Voilà pourquoi, Madame la Ministre, nous vous demandons d'intervenir dans ce débat, autrement qu'en envisageant de contrôler les abus éventuels des cartes mises en place. Nous ne sommes pas dupes : le temps de définir les abus en question, les sanctions éventuelles, le mécanisme de fonctionnement, et le terrain sera déjà occupé par les grands groupes.

Ce que nous proposons n'est pas nouveau : la mise en place d'une carte universelle unique parfois appelée " carte orange " (on changera la couleur, si vous voulez, le problème n'est pas là).
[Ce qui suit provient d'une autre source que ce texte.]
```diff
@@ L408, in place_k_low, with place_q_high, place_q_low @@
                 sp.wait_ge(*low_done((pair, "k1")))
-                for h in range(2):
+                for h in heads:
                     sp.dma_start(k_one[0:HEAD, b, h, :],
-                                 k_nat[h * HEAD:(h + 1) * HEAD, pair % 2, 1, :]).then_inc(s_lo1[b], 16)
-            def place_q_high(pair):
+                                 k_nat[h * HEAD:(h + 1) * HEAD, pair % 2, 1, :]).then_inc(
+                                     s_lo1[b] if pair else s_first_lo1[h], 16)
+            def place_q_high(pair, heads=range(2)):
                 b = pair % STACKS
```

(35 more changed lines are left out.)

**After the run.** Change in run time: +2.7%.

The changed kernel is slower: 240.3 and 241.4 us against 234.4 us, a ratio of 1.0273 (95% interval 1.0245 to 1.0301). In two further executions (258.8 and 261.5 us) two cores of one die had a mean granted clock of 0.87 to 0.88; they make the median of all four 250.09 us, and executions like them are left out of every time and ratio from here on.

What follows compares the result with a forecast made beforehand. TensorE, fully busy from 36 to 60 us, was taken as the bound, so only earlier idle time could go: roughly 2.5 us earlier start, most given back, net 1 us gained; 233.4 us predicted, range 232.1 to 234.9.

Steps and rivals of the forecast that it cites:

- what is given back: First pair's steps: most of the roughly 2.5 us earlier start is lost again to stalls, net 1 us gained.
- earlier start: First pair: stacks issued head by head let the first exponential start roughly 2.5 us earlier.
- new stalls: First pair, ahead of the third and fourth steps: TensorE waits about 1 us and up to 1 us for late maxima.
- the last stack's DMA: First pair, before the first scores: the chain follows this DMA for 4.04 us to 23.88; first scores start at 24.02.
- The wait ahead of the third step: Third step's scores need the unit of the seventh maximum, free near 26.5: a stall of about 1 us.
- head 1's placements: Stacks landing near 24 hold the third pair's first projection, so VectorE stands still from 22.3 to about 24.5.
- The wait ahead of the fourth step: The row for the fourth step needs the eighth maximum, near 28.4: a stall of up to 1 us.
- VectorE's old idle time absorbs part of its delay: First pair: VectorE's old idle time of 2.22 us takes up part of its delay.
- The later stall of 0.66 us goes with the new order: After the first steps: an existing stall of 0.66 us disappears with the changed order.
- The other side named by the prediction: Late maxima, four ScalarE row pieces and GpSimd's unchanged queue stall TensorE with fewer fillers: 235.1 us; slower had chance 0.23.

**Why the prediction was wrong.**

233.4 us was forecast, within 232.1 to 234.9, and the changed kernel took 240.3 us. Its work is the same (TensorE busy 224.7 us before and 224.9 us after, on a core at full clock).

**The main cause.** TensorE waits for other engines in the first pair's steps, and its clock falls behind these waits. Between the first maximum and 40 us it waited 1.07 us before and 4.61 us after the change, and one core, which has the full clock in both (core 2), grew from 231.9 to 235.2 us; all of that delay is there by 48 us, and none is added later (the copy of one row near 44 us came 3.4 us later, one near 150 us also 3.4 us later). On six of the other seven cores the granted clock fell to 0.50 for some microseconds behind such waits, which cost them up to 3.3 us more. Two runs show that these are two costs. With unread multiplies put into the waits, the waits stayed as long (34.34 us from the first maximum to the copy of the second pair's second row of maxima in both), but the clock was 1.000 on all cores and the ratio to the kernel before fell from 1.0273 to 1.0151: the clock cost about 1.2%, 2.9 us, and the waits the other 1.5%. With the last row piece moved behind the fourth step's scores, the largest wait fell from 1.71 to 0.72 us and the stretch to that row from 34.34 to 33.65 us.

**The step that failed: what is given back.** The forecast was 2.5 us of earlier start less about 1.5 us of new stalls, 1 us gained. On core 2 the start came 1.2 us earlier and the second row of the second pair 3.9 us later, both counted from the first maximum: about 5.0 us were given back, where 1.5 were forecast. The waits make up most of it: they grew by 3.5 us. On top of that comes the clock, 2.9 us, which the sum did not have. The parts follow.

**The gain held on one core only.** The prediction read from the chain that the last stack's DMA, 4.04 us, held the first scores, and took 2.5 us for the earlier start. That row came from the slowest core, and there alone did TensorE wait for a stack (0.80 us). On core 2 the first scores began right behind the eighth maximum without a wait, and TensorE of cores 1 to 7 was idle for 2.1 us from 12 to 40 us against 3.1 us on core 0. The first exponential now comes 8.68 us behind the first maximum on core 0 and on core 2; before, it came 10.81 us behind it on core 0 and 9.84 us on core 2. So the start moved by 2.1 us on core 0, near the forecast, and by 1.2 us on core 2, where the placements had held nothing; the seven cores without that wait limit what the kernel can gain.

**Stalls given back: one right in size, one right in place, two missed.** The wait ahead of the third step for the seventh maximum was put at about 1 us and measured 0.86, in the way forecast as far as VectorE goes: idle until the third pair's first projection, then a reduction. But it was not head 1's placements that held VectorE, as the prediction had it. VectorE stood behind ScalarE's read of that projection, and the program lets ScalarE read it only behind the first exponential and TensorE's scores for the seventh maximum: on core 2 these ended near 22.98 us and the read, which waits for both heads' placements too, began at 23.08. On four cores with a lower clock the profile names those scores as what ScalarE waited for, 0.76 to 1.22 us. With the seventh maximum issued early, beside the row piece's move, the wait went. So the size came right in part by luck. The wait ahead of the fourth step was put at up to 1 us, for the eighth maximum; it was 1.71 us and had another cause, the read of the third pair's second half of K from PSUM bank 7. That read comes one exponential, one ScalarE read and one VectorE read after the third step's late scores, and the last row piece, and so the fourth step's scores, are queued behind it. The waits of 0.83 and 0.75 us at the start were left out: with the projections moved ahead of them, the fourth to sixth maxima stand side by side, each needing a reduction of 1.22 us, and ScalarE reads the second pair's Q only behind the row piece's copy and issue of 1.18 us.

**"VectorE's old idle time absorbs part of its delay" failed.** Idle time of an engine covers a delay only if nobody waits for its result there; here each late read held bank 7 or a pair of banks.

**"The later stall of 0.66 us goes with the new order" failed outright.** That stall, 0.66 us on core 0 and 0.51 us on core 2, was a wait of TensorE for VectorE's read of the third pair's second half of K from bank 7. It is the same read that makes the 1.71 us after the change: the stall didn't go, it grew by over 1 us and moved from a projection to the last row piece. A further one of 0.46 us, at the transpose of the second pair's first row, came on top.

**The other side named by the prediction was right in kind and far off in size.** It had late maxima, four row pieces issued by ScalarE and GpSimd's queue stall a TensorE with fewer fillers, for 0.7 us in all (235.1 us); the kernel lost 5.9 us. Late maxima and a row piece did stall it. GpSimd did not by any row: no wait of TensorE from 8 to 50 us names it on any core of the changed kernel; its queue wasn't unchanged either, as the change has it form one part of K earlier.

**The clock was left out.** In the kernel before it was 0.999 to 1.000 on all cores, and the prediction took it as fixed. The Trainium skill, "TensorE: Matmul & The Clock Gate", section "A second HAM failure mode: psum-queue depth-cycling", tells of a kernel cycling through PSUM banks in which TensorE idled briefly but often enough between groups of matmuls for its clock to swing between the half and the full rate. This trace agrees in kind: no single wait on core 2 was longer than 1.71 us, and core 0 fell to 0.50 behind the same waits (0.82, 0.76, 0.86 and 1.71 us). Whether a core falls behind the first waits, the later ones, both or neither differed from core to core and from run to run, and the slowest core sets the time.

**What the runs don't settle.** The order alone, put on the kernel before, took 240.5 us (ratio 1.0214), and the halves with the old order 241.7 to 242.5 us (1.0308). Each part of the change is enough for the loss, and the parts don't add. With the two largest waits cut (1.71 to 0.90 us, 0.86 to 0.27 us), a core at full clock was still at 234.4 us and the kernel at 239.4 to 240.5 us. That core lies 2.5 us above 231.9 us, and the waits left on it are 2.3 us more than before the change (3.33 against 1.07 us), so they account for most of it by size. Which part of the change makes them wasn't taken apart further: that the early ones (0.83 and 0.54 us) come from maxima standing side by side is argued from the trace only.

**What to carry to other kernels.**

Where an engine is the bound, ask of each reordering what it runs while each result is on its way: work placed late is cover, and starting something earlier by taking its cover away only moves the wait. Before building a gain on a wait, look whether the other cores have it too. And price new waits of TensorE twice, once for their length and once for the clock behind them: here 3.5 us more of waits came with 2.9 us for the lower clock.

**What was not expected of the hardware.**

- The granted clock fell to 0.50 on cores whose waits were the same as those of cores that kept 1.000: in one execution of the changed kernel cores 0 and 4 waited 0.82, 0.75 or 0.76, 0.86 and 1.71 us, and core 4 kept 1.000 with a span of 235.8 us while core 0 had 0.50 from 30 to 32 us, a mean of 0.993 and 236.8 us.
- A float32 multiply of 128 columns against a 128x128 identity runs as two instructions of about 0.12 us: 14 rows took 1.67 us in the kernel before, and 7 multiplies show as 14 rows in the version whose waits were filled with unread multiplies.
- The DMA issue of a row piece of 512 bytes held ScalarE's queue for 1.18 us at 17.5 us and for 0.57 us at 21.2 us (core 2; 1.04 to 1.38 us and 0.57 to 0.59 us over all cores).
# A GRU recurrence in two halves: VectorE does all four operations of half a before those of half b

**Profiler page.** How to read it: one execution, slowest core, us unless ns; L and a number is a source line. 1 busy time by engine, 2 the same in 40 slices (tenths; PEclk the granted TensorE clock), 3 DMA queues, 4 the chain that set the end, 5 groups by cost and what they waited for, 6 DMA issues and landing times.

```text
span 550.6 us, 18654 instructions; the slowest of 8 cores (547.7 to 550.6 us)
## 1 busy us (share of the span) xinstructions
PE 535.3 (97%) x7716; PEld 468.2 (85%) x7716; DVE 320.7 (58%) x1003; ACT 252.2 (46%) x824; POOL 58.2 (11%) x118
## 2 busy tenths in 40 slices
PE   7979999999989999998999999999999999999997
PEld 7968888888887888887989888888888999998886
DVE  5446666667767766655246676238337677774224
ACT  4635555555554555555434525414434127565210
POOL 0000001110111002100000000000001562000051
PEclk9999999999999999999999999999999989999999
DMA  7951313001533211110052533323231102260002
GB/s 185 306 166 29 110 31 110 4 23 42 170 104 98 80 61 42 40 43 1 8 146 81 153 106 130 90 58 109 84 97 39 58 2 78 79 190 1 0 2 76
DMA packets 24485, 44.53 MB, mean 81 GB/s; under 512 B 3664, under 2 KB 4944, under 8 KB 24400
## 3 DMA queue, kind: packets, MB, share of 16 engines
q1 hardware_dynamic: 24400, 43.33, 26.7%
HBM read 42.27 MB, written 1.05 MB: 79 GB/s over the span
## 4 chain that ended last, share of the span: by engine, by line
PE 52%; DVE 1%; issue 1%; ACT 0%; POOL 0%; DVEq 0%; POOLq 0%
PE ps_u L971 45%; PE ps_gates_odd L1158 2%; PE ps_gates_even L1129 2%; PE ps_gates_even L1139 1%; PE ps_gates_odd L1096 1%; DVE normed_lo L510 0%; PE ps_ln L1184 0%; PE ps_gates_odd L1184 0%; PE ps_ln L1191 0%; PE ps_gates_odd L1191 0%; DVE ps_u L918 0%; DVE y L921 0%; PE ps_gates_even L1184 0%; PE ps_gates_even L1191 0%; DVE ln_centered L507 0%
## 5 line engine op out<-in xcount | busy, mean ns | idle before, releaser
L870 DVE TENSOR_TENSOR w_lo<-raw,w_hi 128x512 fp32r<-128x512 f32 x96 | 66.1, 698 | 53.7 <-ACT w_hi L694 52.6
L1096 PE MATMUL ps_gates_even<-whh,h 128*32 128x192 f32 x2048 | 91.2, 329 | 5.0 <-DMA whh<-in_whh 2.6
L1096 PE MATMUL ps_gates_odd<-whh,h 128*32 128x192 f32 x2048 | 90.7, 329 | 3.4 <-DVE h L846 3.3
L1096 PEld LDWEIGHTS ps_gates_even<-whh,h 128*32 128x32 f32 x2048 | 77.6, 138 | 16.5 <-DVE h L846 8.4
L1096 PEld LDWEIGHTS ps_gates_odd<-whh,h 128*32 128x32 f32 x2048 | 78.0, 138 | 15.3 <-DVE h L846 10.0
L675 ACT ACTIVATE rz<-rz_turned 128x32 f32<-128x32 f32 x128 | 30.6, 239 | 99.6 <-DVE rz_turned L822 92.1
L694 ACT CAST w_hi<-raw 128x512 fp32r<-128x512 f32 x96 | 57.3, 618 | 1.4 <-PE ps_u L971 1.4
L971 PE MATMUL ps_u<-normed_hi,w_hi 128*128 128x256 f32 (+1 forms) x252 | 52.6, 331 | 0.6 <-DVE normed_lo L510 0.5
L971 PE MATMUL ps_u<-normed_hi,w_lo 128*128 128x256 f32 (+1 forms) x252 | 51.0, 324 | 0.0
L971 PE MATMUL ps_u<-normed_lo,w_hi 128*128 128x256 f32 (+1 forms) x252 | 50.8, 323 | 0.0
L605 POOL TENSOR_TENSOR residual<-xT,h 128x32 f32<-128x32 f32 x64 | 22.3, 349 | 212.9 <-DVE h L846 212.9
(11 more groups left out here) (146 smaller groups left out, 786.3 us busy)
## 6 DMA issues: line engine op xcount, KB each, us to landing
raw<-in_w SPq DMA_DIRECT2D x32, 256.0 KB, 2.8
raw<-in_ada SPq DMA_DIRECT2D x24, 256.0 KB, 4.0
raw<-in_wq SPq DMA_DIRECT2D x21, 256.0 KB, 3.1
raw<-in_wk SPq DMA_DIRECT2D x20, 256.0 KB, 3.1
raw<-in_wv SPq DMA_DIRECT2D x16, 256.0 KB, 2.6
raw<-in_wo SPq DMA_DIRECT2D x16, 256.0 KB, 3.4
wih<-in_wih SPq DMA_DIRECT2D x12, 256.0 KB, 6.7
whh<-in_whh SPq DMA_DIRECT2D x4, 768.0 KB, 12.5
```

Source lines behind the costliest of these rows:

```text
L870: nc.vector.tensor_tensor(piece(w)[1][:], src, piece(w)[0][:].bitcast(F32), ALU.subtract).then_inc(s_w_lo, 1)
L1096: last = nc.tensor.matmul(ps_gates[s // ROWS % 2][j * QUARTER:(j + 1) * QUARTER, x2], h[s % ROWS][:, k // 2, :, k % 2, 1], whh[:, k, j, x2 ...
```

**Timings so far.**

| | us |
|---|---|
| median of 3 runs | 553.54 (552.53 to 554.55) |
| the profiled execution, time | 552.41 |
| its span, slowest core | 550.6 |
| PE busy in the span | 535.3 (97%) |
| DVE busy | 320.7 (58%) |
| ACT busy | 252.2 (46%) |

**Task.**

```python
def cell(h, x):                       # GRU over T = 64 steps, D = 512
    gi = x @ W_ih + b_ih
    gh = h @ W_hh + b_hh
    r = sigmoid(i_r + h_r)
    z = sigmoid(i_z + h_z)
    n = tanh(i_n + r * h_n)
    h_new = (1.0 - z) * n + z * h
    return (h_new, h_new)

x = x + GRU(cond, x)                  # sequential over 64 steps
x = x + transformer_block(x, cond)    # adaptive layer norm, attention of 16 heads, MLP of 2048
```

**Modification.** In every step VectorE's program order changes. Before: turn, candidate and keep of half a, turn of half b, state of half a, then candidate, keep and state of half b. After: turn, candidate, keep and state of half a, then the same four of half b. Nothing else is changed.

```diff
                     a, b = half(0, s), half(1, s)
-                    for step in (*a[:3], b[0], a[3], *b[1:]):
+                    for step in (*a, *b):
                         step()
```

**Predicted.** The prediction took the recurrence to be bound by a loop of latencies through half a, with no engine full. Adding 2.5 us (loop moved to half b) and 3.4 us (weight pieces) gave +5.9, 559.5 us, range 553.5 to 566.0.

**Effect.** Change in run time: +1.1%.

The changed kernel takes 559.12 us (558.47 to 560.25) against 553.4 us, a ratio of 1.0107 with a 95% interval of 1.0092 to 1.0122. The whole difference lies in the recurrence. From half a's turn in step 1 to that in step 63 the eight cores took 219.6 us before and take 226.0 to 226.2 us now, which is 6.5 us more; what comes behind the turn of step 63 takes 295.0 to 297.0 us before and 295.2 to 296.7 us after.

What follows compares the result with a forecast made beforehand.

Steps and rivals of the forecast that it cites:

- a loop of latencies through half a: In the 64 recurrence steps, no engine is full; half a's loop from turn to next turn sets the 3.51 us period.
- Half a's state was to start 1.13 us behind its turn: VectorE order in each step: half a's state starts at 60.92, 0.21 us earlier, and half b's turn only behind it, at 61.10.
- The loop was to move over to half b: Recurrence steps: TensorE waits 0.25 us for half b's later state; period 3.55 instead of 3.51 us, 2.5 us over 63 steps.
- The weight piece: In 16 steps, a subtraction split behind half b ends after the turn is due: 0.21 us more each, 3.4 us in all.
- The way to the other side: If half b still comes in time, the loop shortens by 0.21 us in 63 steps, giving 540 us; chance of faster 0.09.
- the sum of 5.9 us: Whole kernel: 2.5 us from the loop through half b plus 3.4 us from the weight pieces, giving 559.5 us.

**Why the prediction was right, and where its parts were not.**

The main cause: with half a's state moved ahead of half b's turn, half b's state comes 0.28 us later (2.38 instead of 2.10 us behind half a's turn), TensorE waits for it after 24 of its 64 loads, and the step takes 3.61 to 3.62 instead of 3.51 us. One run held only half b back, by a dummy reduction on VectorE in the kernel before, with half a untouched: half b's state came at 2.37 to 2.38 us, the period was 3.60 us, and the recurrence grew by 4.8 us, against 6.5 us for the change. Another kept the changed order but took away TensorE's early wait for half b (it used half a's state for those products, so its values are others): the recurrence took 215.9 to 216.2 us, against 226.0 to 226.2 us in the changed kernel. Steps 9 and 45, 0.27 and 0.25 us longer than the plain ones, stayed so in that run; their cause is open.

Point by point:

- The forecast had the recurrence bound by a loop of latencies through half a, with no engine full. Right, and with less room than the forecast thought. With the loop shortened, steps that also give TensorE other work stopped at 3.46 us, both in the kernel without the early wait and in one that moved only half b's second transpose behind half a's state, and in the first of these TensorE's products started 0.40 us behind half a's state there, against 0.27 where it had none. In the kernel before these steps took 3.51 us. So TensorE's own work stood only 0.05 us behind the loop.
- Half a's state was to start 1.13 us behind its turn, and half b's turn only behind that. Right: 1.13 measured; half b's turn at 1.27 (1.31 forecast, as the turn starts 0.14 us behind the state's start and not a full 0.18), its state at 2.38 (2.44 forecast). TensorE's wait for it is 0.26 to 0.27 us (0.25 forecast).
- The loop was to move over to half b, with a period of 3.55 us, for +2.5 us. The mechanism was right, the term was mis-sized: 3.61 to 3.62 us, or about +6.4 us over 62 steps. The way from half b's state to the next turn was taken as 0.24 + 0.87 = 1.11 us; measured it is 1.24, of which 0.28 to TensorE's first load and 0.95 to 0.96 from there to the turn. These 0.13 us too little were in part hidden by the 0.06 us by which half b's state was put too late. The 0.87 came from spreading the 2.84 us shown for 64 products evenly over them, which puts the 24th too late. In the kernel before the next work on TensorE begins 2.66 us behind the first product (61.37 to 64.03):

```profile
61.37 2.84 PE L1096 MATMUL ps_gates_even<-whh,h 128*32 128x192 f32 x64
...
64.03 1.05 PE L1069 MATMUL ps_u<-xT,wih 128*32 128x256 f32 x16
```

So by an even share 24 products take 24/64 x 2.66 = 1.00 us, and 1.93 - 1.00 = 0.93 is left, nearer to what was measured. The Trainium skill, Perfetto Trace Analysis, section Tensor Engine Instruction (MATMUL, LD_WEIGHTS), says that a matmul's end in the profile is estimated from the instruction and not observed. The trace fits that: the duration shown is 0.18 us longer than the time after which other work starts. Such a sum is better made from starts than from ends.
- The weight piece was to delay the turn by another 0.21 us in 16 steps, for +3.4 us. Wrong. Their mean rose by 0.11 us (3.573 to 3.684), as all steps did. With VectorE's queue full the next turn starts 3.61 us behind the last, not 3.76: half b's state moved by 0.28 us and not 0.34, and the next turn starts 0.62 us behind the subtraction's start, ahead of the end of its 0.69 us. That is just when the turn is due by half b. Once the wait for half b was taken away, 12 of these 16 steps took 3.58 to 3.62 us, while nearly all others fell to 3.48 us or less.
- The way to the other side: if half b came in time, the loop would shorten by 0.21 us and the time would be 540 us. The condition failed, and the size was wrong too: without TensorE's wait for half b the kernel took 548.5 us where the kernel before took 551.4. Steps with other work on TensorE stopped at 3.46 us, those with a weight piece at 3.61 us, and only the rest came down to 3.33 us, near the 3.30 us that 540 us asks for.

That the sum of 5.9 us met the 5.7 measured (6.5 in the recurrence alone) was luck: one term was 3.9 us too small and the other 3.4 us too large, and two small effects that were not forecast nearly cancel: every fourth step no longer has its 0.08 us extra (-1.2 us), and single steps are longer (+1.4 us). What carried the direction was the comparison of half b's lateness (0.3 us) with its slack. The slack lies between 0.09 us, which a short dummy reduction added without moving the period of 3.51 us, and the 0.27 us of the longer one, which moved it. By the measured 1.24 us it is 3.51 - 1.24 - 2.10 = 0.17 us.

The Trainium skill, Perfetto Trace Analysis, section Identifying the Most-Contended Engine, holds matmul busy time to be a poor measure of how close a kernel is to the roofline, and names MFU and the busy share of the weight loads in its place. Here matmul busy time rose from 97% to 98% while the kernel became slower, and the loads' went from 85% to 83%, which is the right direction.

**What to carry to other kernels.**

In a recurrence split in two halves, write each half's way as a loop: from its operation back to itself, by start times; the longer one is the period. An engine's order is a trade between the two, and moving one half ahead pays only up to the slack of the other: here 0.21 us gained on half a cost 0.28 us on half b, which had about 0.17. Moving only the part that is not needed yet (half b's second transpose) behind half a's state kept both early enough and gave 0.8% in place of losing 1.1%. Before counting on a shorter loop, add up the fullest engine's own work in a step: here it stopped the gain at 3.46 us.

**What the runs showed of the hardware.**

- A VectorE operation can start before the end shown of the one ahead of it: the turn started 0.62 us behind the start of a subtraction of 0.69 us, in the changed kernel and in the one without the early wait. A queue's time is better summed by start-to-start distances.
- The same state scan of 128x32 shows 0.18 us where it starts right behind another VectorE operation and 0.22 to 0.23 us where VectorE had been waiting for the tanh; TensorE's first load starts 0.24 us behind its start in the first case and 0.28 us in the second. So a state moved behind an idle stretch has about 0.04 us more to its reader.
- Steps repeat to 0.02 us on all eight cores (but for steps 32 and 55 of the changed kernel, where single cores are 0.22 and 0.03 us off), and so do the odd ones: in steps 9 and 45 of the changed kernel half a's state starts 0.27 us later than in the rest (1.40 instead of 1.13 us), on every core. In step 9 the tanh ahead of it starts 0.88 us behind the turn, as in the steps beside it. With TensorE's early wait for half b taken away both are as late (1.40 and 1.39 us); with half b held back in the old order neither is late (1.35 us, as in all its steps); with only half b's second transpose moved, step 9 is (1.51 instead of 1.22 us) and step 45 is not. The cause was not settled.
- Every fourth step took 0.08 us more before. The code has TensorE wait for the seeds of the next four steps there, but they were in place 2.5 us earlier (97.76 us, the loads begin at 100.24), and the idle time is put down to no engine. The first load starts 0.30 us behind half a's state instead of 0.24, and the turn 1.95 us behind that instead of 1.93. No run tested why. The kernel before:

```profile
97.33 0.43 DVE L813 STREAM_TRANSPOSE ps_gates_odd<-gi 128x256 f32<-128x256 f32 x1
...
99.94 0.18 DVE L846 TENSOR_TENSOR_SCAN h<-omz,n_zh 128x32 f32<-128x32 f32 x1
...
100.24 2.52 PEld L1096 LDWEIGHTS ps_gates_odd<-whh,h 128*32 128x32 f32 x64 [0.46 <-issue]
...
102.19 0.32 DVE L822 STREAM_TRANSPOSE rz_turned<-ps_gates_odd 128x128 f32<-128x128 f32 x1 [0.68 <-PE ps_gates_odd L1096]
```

Il s'agira d'une carte cinéma, acceptée dans toutes les salles qui le souhaiteront, sans inféodation obligatoire à tel ou tel groupe. Afin d'améliorer l'accessibilité sociale, on pourra prévoir des conditions préférentielles pour certaines catégories (collégiens, étudiants, chômeurs, faibles revenus) , qui pourront porter sur le tarif et sur la durée de la souscription. La gestion en serait confiée au Centre National de la Cinématographie, instrument public aguerri dans les mécanismes de remontées de recettes et de redistribution. C'est selon nous le rôle des pouvoirs publics d'intervenir à ce niveau. Et, qui plus est, ce serait conforme à la philosophie du gouvernement dont vous faites partie : corriger les dérèglements du marché, préserver et développer l'accessibilité sociale, encourager les pratiques culturelles.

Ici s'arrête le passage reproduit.